What is expected: Only the lines holding "lane" are wanted. Copy every one from the records below.
══ Material shown
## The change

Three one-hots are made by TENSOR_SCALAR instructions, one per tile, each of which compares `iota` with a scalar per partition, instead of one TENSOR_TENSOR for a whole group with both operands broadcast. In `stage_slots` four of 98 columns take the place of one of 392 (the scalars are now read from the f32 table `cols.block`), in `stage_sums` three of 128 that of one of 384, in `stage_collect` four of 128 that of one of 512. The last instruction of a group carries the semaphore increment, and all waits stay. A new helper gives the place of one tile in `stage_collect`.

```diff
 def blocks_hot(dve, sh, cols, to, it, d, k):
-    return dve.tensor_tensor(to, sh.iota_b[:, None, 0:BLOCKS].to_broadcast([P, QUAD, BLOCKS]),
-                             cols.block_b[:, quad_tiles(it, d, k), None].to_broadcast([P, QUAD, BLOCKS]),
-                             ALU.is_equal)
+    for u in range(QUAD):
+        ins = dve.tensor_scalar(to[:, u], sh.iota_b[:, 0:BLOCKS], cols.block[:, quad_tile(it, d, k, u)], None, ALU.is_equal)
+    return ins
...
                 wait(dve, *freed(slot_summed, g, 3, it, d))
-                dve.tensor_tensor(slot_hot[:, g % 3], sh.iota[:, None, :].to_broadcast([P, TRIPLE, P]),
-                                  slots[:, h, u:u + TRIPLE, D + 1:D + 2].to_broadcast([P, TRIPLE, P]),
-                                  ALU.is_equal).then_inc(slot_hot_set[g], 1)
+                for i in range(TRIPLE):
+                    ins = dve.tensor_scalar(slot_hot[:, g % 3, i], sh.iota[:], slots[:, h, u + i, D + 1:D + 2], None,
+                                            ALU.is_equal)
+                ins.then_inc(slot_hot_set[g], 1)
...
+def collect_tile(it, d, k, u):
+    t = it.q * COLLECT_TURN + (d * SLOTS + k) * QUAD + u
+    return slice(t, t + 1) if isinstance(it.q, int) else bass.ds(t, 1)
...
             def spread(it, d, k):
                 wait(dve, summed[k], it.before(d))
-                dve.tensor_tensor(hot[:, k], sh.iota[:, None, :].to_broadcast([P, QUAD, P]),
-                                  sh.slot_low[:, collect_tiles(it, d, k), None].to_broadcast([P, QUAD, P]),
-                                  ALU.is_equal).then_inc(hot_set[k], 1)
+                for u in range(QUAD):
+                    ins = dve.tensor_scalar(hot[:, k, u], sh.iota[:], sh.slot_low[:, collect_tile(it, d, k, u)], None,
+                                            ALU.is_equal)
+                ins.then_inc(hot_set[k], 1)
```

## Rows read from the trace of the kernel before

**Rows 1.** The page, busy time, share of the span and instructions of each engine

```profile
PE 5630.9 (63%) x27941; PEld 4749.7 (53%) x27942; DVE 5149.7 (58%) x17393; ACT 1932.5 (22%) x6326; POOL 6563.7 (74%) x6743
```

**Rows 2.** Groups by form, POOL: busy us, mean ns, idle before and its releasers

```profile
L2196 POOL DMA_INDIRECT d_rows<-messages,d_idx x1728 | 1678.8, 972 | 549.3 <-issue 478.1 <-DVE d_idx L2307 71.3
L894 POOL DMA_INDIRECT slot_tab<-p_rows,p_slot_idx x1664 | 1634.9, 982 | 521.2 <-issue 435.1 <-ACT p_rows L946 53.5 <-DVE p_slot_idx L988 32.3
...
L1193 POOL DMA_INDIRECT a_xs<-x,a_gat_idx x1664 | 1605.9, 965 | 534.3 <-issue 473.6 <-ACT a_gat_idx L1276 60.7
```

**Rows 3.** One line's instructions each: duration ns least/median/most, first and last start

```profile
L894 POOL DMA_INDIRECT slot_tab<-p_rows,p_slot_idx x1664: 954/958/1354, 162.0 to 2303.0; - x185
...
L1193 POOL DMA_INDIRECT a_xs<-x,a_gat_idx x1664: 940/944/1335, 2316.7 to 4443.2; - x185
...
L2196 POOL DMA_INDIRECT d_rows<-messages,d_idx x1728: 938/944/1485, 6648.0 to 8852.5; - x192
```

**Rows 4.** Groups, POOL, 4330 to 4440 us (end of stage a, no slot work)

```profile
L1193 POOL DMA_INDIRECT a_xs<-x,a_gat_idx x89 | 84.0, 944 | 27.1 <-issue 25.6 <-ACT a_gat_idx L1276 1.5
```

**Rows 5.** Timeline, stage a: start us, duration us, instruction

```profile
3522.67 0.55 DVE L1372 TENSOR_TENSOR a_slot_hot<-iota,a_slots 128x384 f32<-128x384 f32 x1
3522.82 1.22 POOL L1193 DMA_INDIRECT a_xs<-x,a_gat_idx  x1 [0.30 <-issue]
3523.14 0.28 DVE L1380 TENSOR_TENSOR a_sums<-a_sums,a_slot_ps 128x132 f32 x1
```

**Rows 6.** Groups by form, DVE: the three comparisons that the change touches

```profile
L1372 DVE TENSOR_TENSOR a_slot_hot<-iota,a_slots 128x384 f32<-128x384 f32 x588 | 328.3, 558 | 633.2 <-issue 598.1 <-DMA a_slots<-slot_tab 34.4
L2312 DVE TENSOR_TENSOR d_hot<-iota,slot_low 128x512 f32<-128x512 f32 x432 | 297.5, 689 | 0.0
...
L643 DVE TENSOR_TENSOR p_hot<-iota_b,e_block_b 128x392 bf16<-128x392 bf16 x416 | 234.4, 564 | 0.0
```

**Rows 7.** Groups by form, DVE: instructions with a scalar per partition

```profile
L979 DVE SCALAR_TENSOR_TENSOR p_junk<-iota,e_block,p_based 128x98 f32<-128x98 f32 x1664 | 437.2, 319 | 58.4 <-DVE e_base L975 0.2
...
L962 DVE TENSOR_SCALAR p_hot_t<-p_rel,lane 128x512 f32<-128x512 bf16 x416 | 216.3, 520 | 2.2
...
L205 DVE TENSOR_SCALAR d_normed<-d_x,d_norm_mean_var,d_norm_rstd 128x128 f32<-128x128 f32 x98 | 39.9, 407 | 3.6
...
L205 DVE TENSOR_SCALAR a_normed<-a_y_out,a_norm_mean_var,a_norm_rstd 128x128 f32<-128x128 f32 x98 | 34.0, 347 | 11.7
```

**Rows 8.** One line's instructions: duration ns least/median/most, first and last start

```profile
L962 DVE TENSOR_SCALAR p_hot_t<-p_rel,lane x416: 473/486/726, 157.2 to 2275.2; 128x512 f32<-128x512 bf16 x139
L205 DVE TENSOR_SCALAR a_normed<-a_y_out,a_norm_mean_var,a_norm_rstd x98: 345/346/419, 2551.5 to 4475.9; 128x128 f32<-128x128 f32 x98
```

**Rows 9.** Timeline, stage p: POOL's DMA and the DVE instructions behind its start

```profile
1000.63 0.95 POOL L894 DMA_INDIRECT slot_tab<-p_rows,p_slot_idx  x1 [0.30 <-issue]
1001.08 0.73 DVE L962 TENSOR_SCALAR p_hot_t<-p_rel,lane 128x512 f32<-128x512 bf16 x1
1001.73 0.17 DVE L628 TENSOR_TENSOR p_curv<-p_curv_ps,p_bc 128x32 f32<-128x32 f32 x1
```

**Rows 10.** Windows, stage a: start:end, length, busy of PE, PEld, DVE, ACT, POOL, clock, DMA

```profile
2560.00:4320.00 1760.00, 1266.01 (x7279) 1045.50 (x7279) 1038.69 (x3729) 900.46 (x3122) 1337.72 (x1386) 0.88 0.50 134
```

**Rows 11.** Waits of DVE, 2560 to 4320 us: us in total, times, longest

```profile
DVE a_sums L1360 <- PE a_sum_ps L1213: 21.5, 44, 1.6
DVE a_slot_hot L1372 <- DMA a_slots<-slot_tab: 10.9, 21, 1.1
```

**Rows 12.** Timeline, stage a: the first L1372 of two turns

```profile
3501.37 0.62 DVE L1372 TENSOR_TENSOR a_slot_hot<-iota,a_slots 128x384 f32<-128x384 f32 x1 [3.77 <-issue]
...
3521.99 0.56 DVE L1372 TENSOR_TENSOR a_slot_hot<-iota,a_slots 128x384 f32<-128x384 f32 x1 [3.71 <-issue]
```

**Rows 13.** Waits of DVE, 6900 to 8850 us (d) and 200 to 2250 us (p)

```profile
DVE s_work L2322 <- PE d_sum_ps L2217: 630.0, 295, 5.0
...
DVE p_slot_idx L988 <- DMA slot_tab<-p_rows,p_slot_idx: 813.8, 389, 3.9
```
════
Response to the task:
L962 DVE TENSOR_SCALAR p_hot_t<-p_rel,lane 128x512 f32<-128x512 bf16 x416 | 216.3, 520 | 2.2
L962 DVE TENSOR_SCALAR p_hot_t<-p_rel,lane x416: 473/486/726, 157.2 to 2275.2; 128x512 f32<-128x512 bf16 x139
1001.08 0.73 DVE L962 TENSOR_SCALAR p_hot_t<-p_rel,lane 128x512 f32<-128x512 bf16 x1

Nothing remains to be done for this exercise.